◆ AIM OF THE EXERCISE ◆
Reproduce the entries shown below only from the line with "- t=0, r=0: h=0, c=0" down to the line with "- t=3, r=1: h", keeping both end lines and copying each one exactly.

* * * * *

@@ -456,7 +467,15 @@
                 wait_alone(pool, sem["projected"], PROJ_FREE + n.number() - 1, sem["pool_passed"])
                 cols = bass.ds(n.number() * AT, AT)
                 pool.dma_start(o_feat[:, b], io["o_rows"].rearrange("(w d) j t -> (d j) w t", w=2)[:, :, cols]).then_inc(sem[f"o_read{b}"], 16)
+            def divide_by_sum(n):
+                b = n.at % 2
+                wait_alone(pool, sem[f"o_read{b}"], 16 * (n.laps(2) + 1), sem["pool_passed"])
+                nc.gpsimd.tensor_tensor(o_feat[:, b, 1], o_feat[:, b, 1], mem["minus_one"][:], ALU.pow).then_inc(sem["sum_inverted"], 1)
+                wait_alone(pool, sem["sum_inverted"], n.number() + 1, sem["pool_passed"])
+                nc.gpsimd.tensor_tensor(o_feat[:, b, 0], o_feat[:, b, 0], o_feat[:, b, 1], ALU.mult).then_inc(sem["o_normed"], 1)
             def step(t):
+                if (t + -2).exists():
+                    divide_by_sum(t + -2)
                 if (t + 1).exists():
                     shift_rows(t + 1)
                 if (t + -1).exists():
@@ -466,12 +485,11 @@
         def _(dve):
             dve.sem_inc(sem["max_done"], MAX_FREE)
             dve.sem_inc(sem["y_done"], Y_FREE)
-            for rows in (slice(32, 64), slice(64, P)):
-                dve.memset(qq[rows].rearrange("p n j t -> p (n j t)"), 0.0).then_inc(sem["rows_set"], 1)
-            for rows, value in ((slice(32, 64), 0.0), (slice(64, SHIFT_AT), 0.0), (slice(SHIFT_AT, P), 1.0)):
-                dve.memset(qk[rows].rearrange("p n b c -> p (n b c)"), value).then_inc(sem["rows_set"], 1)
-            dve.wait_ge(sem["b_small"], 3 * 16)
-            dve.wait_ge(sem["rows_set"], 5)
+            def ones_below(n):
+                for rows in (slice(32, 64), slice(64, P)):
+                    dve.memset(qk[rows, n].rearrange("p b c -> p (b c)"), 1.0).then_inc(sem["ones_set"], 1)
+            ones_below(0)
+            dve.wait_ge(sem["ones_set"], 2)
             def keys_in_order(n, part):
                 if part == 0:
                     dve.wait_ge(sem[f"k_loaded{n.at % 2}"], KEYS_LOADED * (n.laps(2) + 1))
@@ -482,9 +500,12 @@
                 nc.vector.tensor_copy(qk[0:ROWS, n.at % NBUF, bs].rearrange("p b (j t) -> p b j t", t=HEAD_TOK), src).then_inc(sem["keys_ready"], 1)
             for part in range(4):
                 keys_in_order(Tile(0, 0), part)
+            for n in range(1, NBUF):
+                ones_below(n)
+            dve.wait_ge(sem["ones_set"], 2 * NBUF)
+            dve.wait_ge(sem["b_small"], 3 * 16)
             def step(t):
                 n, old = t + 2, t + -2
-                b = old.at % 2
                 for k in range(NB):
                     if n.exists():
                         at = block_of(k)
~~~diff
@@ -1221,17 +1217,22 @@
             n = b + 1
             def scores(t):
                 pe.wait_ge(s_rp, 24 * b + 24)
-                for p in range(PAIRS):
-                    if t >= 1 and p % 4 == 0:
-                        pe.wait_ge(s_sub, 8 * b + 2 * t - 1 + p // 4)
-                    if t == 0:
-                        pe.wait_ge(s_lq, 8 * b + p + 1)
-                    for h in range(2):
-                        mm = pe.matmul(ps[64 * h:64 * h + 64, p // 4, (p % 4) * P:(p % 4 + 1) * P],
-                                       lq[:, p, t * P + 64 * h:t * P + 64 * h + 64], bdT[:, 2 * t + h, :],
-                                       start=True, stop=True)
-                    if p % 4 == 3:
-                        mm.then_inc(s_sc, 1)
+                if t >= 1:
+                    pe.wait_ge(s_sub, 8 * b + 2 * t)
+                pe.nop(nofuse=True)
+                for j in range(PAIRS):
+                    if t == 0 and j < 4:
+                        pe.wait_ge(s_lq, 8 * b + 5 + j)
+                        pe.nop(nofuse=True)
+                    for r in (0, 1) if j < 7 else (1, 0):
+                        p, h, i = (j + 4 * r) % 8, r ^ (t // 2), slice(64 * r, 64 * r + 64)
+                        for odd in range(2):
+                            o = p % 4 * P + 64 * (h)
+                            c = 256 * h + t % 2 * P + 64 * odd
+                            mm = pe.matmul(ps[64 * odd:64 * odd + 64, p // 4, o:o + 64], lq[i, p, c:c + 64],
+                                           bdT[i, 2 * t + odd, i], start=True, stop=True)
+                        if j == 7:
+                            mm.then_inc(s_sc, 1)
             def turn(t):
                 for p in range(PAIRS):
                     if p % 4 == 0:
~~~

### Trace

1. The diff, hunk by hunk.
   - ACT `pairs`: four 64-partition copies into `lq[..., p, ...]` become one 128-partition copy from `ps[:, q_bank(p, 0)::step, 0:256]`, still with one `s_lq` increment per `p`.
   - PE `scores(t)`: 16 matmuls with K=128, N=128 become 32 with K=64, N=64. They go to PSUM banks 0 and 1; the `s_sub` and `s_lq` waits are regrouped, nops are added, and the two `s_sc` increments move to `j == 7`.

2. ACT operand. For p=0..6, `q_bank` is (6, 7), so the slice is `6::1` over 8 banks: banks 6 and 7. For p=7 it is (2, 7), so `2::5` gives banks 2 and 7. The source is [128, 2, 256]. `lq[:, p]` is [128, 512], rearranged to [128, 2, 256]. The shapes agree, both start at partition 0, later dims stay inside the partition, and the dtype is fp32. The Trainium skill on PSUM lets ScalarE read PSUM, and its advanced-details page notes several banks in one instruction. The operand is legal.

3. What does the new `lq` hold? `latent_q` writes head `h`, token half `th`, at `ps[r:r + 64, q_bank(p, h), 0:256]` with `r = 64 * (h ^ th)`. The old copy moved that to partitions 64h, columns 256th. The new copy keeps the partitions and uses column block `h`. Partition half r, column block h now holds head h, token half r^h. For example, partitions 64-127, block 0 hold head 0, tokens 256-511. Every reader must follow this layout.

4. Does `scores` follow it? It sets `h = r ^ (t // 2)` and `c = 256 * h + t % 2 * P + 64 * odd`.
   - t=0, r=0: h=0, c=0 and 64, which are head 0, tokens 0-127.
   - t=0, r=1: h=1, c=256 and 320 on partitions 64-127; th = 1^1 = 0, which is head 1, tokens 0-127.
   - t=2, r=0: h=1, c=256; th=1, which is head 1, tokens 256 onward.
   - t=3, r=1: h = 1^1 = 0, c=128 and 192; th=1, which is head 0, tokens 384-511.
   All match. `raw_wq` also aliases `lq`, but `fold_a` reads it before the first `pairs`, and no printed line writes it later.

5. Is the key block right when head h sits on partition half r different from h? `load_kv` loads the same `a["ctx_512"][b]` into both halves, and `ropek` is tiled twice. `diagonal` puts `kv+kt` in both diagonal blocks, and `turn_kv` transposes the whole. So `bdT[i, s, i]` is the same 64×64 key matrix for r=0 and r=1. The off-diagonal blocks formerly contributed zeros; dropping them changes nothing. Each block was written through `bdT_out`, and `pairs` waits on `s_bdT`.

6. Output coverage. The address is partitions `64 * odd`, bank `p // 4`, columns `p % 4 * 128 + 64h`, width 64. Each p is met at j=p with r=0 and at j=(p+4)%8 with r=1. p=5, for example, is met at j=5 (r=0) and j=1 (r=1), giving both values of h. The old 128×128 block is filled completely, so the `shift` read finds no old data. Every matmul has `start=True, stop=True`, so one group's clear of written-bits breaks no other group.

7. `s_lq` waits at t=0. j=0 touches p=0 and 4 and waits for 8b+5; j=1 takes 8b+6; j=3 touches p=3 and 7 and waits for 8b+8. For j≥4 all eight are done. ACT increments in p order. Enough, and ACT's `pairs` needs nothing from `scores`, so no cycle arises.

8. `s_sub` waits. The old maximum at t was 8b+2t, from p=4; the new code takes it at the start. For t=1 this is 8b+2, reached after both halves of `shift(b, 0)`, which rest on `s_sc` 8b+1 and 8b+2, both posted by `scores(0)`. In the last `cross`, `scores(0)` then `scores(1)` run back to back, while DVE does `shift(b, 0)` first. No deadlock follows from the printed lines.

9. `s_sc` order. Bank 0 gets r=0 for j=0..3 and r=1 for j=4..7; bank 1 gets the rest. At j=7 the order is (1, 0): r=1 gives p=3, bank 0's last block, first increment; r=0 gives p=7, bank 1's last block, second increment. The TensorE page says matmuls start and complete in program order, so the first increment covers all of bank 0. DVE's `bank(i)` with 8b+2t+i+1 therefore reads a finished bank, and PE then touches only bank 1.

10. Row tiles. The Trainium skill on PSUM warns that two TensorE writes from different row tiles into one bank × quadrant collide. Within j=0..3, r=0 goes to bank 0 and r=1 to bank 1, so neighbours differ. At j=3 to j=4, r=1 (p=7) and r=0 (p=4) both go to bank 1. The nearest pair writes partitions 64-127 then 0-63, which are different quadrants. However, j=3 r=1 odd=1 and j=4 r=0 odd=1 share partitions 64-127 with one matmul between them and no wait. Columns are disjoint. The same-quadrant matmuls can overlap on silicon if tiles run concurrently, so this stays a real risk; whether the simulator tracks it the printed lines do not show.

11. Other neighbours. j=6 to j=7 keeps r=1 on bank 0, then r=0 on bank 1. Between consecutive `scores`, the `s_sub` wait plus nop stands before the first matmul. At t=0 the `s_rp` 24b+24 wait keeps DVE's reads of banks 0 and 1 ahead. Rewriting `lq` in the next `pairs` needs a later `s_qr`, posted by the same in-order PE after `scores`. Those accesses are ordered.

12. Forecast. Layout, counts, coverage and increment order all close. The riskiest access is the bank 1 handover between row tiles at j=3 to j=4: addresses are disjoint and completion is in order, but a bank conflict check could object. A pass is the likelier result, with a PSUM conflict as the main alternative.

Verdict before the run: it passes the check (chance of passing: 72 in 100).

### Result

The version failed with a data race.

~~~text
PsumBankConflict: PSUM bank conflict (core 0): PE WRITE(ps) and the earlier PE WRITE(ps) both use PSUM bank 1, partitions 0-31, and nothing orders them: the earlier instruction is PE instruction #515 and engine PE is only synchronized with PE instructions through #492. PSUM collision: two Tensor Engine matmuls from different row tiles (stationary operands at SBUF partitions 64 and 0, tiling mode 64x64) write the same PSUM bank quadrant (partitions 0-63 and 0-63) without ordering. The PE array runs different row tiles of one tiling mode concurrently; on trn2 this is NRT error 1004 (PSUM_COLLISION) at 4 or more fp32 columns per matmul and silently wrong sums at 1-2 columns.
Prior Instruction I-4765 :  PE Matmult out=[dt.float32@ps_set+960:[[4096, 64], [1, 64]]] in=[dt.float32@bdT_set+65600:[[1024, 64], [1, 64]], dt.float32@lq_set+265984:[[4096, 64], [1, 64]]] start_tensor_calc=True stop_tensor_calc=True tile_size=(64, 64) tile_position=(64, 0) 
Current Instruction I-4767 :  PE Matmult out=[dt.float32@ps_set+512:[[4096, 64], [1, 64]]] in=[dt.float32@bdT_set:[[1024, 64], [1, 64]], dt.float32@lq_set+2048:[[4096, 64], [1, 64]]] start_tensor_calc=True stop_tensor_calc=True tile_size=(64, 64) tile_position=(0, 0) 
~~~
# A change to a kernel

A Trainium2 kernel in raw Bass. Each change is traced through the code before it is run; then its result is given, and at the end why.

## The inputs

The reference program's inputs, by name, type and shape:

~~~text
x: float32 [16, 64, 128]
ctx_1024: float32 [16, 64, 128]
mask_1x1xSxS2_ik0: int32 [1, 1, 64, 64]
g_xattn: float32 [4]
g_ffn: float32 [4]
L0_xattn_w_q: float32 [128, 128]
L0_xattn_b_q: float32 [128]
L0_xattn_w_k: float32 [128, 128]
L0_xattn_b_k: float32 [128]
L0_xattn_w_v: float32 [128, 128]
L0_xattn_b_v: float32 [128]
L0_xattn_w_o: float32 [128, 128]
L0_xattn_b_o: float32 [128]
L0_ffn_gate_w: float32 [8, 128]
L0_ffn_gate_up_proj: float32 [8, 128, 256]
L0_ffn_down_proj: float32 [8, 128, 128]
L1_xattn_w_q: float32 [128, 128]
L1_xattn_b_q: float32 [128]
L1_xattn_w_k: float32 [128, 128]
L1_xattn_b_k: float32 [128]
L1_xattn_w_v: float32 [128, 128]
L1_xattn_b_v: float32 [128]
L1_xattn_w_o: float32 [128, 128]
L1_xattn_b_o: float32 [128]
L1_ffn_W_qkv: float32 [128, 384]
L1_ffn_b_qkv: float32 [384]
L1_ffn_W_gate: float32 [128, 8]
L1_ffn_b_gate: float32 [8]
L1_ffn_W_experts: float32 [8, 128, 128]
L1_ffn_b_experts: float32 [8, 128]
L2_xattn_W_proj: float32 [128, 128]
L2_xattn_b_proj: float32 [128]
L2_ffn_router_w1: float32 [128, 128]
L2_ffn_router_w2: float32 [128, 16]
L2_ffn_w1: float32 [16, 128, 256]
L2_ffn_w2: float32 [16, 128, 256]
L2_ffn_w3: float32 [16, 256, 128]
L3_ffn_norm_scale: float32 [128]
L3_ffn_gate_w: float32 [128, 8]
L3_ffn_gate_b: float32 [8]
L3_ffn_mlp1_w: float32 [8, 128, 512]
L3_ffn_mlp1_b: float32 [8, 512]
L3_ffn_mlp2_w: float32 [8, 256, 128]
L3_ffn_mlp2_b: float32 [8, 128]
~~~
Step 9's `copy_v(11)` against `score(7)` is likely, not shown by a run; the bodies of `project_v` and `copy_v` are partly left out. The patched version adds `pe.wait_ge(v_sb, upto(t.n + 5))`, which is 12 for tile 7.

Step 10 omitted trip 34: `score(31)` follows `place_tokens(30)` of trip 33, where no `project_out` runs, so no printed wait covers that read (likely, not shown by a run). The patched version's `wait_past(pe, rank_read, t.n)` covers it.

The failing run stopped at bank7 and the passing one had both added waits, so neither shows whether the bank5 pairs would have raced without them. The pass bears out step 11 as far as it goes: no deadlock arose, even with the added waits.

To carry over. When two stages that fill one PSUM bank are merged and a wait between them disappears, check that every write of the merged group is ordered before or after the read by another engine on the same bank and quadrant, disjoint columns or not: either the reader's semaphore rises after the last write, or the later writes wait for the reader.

* * * * *

◆ WRITTEN SOLUTION ◆
   - t=0, r=0: h=0, c=0 and 64, which are head 0, tokens 0-127.
   - t=0, r=1: h=1, c=256 and 320 on partitions 64-127; th = 1^1 = 0, which is head 1, tokens 0-127.
   - t=2, r=0: h=1, c=256; th=1, which is head 1, tokens 256 onward.
   - t=3, r=1: h = 1^1 = 0, c=128 and 192; th=1, which is head 0, tokens 384-511.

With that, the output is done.